Tineke juga menolak dilakukannya persidangan Paniai di Makassar sebab hal tersebut menyulitkan korban dan keluarga korban untuk mengikuti jalannya persidangan. Dibutuhkan biaya besar jika hendak mengikuti proses tersebut.
Pada akhirnya, Organisasi Korban Pelanggaran HAM Bersatu untuk Kebenaran pun menilai bahwa proses penegakan hukum yang dilakukan untuk kasus Paniai hanyalah untuk menghibur hati warga Papua yang selama ini mengharapkan keadilan. Namun, proses tersebut jauh dari keadilan yang diharapkan warga.

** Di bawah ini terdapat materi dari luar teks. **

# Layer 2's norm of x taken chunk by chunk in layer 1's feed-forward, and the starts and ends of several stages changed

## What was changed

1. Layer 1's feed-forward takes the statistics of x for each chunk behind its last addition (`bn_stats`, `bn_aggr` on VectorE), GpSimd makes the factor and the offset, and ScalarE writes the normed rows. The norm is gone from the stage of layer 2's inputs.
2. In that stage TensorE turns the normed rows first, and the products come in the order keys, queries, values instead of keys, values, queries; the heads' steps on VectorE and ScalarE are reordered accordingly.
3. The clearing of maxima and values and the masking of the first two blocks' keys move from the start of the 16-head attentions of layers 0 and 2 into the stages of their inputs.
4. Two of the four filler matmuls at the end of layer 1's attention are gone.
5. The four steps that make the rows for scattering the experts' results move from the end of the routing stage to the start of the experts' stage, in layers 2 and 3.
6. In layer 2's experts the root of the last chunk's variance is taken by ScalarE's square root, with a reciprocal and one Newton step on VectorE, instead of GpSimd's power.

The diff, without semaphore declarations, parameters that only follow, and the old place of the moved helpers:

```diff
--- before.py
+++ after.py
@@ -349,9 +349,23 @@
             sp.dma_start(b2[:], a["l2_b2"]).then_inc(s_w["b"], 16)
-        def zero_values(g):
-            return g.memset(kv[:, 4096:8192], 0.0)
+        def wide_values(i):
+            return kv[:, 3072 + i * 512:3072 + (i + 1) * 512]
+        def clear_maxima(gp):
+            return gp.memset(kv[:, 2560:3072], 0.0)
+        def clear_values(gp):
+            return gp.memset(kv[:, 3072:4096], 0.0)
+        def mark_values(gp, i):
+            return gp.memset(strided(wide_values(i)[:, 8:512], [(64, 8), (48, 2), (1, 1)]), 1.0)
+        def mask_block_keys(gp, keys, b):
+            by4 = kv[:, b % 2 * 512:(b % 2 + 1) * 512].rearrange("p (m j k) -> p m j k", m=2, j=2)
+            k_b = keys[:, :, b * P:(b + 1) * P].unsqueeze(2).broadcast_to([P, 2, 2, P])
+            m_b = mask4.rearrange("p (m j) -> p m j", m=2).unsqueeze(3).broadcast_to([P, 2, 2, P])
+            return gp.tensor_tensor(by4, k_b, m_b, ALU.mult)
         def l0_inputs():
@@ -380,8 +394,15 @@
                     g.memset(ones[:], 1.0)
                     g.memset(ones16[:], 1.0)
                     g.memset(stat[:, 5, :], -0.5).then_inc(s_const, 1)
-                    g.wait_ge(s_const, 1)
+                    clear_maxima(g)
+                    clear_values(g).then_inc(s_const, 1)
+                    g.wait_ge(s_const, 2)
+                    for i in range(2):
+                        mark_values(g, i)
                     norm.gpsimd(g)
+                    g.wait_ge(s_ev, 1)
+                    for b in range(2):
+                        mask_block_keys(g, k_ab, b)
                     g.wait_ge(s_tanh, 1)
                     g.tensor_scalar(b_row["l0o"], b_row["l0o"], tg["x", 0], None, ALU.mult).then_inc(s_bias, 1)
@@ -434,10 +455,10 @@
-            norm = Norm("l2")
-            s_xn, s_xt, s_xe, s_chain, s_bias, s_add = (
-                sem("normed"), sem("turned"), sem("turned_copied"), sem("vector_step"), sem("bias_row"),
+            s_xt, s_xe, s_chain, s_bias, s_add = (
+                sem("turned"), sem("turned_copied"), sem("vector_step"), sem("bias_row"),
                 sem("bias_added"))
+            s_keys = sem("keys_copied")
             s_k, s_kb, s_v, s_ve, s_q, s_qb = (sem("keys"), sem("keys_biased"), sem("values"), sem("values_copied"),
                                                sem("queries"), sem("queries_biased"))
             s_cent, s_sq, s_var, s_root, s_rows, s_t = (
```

Bagi pemerintah, tambah Tineke, hal tersebut hanya merupakan pencitraan agar dunia internasional melihat Indonesia sedang menangani kasus pelanggaran HAM di Papua.
”Ketika proses di Makassar berjalan, terjadi lagi pelanggaran di Papua, seperti kasus mutilasi di Timika dan Mappi. Seakan-akan kekerasan terus terjadi di Papua,” kata Tineke yang menilai tidak ada itikad baik dari negara untuk menghentikan kekerasan di pulau paling timur Indonesia tersebut.

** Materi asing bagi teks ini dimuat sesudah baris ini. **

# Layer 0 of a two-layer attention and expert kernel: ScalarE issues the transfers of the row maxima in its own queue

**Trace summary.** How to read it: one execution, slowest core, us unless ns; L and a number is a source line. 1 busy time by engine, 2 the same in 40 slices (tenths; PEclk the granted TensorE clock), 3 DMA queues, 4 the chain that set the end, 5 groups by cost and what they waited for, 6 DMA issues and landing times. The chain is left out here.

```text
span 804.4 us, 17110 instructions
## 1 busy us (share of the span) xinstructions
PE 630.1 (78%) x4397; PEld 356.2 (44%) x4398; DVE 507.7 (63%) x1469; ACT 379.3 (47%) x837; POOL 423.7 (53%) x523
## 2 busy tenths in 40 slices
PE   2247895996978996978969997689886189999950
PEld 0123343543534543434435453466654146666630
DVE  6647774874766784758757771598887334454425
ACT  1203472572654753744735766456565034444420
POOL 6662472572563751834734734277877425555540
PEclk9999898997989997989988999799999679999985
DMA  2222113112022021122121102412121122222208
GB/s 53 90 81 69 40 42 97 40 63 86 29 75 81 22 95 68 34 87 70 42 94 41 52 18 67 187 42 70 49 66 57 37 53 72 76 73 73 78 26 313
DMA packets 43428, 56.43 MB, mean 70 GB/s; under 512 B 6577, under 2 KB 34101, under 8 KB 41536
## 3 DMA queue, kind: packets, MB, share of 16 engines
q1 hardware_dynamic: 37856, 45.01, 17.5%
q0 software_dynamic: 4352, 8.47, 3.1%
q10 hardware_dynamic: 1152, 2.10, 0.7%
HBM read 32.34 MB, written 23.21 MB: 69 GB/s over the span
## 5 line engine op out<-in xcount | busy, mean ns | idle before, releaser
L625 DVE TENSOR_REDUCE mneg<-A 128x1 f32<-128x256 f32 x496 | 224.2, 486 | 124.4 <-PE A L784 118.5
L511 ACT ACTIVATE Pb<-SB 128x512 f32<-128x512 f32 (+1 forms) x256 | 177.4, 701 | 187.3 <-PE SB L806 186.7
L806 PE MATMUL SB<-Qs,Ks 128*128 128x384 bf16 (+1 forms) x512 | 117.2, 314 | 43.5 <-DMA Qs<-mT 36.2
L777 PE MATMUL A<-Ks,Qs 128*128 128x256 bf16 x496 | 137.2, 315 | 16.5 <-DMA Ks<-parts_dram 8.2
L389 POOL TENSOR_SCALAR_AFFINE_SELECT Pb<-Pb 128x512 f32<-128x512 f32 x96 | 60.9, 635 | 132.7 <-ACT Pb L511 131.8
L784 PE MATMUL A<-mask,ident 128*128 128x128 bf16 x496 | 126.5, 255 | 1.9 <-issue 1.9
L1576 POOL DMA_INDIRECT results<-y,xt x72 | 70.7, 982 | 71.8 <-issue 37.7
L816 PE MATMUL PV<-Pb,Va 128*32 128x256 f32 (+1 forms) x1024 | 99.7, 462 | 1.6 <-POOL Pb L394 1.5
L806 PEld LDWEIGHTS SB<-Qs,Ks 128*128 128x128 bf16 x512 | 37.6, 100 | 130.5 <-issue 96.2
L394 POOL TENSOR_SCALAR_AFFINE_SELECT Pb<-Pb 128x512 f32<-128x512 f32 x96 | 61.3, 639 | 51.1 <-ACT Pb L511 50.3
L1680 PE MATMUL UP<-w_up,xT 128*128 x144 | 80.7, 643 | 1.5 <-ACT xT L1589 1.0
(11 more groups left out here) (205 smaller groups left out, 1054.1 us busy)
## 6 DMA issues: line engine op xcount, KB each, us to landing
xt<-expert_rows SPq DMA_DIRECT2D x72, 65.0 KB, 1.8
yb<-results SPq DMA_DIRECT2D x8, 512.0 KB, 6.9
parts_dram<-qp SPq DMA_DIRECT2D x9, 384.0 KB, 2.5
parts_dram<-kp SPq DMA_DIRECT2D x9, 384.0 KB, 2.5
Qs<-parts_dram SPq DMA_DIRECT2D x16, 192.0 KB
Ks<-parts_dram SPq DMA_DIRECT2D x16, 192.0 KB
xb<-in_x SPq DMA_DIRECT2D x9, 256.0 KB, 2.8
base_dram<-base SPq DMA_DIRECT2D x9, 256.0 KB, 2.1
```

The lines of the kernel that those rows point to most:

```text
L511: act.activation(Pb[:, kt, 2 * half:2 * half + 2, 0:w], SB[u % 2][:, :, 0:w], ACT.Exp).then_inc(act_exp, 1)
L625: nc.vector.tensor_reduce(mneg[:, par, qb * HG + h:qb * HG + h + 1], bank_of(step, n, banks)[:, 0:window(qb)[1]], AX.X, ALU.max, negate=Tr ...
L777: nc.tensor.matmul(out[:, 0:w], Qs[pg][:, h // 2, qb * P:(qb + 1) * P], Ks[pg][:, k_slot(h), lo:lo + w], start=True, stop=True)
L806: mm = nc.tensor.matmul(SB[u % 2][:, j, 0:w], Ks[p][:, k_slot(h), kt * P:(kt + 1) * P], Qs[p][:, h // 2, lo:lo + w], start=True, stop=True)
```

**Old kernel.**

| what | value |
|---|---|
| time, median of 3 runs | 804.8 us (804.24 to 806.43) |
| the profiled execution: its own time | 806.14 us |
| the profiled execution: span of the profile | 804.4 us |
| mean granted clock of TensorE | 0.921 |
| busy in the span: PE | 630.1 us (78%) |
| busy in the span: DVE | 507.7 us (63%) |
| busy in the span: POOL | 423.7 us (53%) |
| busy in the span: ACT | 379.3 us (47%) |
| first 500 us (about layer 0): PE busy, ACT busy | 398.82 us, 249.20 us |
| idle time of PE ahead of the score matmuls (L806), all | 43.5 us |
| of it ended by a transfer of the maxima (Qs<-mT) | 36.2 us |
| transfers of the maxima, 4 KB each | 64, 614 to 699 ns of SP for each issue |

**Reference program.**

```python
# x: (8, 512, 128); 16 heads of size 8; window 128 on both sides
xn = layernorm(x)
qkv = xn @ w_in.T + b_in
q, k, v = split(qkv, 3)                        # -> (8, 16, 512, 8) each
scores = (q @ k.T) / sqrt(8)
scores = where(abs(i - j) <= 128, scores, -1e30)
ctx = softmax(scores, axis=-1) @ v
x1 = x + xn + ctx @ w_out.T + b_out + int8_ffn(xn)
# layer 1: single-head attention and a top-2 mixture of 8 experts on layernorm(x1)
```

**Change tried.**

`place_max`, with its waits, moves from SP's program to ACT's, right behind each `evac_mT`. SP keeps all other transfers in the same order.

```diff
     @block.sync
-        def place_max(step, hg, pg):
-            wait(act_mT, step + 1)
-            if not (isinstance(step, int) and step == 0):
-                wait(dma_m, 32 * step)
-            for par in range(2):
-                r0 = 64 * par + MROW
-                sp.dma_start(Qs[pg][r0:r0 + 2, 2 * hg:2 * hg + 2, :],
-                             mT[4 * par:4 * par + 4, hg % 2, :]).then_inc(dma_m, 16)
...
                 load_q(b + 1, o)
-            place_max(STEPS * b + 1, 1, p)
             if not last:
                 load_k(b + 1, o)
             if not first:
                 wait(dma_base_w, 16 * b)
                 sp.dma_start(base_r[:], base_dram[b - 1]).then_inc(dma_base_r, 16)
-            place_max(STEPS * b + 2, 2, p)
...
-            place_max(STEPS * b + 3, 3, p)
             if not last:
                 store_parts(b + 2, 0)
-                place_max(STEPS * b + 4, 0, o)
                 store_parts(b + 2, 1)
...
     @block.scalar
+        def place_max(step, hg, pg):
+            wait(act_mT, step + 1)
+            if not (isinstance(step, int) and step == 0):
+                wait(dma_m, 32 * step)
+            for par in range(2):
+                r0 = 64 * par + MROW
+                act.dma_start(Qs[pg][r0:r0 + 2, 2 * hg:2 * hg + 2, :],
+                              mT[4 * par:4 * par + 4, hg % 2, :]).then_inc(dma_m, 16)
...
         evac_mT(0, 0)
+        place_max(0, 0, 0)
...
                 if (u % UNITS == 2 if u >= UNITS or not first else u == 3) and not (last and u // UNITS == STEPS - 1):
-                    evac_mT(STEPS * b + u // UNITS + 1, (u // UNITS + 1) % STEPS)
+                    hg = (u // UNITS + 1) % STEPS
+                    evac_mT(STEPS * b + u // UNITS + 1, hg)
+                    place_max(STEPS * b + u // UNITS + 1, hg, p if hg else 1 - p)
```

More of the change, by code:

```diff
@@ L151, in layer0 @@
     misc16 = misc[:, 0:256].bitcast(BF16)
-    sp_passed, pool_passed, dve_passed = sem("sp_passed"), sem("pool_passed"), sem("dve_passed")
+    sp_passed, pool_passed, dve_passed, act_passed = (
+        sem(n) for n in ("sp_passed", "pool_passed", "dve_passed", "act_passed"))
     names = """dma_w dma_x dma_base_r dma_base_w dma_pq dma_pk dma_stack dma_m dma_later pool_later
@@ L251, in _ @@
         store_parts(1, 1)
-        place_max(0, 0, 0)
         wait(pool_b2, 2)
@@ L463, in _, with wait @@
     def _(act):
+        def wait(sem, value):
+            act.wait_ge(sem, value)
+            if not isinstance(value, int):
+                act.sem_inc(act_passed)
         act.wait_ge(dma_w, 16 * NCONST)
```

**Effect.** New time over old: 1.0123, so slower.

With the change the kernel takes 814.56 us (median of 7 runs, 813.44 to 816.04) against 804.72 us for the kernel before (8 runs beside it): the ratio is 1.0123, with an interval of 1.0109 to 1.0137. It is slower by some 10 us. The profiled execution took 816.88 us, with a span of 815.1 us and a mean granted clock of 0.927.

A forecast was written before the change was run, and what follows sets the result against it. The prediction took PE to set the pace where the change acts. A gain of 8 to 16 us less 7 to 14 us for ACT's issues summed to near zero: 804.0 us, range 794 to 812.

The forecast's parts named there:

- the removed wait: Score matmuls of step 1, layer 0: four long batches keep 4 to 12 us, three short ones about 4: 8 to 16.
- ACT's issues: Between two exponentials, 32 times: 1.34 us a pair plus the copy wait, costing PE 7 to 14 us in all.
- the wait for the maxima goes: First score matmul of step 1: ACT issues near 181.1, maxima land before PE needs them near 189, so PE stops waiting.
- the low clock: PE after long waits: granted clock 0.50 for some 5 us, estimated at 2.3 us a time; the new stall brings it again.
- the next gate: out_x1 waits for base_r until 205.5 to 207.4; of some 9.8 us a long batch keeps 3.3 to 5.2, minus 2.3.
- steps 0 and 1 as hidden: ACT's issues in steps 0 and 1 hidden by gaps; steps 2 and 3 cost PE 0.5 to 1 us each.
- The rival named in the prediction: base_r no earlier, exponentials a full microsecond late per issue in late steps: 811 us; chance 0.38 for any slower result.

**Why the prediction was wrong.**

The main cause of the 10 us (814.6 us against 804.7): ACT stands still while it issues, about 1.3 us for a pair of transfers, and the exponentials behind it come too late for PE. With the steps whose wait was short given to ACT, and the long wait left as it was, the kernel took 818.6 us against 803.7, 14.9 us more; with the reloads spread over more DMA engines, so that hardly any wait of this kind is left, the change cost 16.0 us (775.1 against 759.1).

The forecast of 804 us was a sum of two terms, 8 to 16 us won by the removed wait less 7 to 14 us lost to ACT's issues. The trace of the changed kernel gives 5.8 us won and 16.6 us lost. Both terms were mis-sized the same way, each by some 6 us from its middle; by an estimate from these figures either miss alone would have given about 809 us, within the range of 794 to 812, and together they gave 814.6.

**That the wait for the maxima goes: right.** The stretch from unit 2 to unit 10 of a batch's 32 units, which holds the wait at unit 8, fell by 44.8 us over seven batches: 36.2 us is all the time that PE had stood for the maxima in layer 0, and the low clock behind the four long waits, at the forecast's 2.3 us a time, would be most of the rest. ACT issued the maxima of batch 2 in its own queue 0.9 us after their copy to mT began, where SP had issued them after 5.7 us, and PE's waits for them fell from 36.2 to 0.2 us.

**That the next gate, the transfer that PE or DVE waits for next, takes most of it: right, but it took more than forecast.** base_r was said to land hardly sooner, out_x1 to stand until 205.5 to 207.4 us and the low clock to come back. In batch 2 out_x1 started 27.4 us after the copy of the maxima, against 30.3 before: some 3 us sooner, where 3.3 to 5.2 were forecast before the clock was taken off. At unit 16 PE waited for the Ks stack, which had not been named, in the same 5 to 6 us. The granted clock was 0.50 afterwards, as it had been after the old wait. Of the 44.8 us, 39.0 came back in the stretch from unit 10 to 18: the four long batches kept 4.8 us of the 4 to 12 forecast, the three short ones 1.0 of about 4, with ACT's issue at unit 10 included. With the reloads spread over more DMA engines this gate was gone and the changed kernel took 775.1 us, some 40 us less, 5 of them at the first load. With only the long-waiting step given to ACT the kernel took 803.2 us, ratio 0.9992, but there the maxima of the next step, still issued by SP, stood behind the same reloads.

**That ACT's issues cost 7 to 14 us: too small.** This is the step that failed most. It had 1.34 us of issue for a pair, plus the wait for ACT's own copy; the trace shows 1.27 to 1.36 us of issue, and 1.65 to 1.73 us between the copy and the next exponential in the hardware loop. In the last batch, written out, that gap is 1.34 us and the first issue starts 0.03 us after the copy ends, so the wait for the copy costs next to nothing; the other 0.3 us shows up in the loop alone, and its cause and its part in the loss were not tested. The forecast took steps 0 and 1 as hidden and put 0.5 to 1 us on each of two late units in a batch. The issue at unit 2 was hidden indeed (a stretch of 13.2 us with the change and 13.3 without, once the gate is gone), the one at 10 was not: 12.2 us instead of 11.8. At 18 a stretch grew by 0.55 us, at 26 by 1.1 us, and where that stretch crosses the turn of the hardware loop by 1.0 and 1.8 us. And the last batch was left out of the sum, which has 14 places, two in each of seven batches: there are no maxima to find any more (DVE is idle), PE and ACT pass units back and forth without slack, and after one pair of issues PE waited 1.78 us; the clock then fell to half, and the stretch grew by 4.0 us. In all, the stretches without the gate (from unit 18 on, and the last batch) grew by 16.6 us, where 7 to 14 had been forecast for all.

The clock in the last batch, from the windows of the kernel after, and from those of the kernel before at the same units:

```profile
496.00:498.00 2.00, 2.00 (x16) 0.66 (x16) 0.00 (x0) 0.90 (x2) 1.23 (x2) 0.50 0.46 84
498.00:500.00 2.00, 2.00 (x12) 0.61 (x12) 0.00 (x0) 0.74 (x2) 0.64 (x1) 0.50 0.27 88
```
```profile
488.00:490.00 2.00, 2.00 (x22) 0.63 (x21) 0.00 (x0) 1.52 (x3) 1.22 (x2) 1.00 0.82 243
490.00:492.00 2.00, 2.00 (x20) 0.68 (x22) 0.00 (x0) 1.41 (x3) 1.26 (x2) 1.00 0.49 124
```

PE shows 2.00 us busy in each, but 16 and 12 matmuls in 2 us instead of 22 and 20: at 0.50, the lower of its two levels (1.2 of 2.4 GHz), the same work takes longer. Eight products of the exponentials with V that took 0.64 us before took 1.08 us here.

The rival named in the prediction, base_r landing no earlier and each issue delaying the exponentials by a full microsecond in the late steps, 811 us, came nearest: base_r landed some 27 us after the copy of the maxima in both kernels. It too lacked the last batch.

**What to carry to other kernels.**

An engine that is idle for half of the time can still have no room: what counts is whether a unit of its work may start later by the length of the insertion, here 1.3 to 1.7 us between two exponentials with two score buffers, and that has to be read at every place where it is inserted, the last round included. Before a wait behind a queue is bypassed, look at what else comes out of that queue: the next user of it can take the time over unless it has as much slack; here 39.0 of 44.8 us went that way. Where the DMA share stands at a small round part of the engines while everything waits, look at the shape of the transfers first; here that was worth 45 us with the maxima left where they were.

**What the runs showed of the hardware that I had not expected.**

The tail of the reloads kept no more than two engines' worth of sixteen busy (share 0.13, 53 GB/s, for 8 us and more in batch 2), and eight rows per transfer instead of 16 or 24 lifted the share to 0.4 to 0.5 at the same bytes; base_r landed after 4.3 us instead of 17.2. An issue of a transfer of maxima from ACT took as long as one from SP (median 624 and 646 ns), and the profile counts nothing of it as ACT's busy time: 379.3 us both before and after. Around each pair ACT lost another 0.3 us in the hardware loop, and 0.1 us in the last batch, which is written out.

Hal senada diungkapkan Yones Douw, perwakilan keluarga korban. Ia mempertanyakan siapakah Isak Sattu yang saat ini dihadapkan ke meja hijau. ”Siapa Isak Sattu itu? Apakah korban dan saksi pernah melihat dia, Isak Sattu itu tidak dikenal sama sekali. Kami tidak tahu, tidak kenal dengan yang ditetapkan sebagai tersangka,” ujarnya.
Yones juga mempertanyakan mengapa laporan Komnas HAM dan kepolisian tidak sinkron dengan proses hukum yang berjalan. Ia menyebutkan bahwa ada empat kesatuan yang melakukan penembakan terhadap warga Paniai. ”Pelakunya cuma satu, padahal empat kesatuan. Negara sedang melindungi pelaku sebenarnya. Saksi melihat orang yang mengeluarkan perintah,” kata Yones Douw.
Pesimisme terhadap proses hukum yang kini berjalan juga diungkapkan oleh Matheus Adadikam dari Elsham Papua. Menurut dia, nasib pengadilan kasus Paniai akan sama dengan pengadilan-pengadilan kasus pelanggaran HAM sebelumnya.
Haedir dari LBH Makassar pun mengatakan bahwa pelanggaran HAM tidak mungkin dilakukan oleh satu orang. Karena unsur-unsur dalam delik pelanggaran HAM mencakup perbuatan yang sistematis, meluas, dan dilakukan secara terstruktur sehingga ada yang disebut sebagai pertanggungjawaban atasan.
”Apa yang kelihatan dalam penetapan satu tersangka ini sangat tidak masuk akal. Pelanggaran HAM yang berat yang dilakukan secara sistematis itu tidak hanya oleh satu orang. Artinya, saya mau bilang bahwa sebenarnya pengadilan HAM kali ini memang diciptakan untuk gagal. Gagal membuktikan siapa pelaku yang sebenarnya,” tambahnya.
Julius Ibrani dari Persatuan Bantuan Hukum Indonesia (PBHI) juga melihat adanya upaya mengebiri dalam penanganan kasus Paniai. Rantai komando dalam proses penanganan kasus Paniai sejak awal diputus, unsur sistematis dan masif dalam kasus tersebut sudah dihapuskan. Hal ini mengakibatkan tanggung jawab komando dan institusi dalam kasus Paniai hilang.
”Menjadi inisiatif pribadi masing-masing. Maka, ini sama saja dengan perbuatan pidana pada umumnya,” kata Julius.